**AIM OF THE TASK**
Beginning with the line below that contains "tbl_10 = 0.05" and ending with the line that contains "tbl_13 = 0.05", copy every line exactly. Copy nothing else.

**RECORDS FOR THIS TASK**
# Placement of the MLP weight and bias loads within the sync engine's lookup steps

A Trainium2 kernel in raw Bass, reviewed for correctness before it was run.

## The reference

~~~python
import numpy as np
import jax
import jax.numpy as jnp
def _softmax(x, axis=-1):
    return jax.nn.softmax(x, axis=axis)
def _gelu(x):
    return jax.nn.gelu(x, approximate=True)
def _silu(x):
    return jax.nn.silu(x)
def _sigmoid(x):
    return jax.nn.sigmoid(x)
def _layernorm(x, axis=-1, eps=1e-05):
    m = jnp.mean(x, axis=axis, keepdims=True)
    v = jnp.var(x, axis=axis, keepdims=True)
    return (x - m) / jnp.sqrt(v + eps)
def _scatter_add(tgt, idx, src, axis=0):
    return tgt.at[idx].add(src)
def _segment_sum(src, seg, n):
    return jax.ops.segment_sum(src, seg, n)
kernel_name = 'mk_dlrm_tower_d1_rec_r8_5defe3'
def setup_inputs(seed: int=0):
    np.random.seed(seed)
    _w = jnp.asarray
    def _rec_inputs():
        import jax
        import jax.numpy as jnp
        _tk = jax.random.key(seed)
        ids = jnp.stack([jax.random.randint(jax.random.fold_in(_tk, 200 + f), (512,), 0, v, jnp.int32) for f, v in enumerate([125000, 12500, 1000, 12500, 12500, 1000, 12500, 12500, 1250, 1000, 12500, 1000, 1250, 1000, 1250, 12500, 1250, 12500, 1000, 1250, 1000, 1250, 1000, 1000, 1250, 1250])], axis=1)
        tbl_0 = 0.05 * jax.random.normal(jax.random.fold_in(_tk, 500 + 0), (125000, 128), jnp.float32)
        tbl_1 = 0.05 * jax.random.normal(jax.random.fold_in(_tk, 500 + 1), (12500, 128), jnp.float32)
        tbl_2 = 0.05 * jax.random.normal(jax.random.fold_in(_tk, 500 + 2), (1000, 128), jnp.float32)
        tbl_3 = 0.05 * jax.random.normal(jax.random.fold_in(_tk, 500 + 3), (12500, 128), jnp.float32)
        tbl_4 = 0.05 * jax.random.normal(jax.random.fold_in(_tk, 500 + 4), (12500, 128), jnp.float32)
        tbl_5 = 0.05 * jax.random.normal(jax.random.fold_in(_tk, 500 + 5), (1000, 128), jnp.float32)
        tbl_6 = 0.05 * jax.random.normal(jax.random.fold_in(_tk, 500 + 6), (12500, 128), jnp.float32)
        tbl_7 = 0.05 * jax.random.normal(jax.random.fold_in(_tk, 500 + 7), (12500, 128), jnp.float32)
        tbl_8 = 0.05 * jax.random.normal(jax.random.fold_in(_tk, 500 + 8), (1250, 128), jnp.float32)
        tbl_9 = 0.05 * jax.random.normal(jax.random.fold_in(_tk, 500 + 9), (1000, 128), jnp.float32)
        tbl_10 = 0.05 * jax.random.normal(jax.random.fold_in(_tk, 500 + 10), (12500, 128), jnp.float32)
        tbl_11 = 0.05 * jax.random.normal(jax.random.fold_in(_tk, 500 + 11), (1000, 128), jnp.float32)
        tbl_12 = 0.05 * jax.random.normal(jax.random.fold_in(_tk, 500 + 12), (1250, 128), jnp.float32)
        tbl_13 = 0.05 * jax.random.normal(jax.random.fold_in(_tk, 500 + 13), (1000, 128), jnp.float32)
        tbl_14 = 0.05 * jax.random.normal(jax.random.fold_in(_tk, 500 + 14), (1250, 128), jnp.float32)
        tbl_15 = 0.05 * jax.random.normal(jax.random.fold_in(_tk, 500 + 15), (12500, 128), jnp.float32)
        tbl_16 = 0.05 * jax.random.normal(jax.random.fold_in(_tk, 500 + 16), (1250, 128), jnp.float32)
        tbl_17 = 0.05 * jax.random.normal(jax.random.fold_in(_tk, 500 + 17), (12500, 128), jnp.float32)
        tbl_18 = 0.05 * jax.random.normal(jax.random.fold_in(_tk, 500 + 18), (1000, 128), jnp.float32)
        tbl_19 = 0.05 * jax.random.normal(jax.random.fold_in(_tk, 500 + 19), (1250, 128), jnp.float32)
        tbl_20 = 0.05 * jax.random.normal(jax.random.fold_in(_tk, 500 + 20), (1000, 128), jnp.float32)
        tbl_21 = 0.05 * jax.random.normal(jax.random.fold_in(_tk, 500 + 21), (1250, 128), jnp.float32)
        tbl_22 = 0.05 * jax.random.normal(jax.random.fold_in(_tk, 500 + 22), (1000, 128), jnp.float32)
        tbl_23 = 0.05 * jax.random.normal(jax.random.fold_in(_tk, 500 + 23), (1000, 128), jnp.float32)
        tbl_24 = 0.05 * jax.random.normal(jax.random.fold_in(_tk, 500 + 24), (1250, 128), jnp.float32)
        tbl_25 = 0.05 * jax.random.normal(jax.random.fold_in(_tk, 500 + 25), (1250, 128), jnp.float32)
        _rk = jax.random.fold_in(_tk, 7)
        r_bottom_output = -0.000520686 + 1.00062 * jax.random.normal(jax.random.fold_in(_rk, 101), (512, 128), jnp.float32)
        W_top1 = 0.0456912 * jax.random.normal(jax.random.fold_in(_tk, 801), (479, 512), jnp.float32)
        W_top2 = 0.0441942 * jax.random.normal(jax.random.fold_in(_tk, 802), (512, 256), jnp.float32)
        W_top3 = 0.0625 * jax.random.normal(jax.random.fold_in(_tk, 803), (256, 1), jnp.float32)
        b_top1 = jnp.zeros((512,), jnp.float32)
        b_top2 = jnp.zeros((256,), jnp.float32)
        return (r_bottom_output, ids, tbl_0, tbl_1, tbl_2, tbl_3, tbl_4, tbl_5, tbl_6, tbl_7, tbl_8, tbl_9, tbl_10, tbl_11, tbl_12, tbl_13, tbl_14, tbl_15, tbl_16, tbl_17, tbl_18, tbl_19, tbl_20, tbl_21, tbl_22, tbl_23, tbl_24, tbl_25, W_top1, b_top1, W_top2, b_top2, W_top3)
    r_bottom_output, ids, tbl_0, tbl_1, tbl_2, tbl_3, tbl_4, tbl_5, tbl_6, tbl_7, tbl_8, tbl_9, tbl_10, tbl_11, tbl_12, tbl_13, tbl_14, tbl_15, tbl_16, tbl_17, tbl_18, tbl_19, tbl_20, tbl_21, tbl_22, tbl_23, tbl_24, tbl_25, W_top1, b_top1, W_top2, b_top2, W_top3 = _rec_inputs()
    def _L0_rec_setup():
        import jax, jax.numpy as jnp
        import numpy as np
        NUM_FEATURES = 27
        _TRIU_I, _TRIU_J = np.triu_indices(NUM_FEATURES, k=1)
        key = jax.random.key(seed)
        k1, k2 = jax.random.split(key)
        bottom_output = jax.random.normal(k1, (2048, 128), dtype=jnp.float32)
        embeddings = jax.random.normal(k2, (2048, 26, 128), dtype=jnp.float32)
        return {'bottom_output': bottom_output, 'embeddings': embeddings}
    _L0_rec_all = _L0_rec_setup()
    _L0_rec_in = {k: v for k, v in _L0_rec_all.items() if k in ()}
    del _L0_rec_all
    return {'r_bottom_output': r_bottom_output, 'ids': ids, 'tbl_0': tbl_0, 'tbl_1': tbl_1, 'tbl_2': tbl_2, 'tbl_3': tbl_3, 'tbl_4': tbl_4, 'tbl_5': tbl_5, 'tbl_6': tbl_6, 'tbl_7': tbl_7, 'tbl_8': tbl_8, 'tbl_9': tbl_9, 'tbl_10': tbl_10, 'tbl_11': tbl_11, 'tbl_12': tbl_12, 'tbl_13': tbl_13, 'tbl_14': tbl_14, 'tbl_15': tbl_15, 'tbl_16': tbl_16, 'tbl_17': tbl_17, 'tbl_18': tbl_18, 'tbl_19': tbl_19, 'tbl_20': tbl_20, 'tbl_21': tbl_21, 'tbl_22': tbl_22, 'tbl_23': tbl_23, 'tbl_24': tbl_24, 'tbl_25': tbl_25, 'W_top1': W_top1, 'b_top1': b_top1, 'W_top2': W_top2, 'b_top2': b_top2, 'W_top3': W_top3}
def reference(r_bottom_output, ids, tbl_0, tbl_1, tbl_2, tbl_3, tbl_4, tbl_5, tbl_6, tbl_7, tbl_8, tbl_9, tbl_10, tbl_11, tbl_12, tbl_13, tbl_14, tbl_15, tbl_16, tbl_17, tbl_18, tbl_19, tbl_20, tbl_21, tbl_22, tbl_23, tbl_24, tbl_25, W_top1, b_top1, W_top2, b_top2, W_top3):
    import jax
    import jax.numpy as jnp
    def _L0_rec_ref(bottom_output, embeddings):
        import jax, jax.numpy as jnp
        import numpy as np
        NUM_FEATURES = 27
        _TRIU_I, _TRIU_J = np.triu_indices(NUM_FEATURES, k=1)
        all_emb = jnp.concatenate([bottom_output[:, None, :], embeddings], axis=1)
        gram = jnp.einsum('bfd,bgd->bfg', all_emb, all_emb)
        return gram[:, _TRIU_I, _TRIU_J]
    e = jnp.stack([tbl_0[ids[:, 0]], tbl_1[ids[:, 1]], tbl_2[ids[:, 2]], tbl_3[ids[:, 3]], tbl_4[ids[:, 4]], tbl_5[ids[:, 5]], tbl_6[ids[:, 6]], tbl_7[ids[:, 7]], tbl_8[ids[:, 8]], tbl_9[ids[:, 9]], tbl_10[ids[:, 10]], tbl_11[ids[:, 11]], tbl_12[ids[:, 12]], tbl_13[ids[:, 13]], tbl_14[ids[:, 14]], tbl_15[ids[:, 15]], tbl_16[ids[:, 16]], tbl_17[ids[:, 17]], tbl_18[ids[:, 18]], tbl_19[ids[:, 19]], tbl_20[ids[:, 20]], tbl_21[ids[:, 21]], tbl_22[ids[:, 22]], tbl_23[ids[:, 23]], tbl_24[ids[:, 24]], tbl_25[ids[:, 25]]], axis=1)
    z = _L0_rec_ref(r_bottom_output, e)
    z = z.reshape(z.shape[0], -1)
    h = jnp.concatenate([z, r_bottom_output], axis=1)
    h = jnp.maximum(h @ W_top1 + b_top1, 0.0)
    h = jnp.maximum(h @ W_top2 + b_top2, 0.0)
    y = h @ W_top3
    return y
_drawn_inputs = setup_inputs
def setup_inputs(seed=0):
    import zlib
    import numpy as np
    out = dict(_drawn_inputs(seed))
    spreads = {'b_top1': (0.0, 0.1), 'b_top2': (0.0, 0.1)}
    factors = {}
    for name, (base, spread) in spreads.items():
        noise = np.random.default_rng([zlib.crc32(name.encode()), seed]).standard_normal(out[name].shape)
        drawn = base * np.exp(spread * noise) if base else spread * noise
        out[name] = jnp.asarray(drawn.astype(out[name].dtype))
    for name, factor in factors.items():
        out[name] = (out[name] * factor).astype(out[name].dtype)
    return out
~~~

**RESPONSE AREA**
        tbl_10 = 0.05 * jax.random.normal(jax.random.fold_in(_tk, 500 + 10), (12500, 128), jnp.float32)
        tbl_11 = 0.05 * jax.random.normal(jax.random.fold_in(_tk, 500 + 11), (1000, 128), jnp.float32)
        tbl_12 = 0.05 * jax.random.normal(jax.random.fold_in(_tk, 500 + 12), (1250, 128), jnp.float32)
        tbl_13 = 0.05 * jax.random.normal(jax.random.fold_in(_tk, 500 + 13), (1000, 128), jnp.float32)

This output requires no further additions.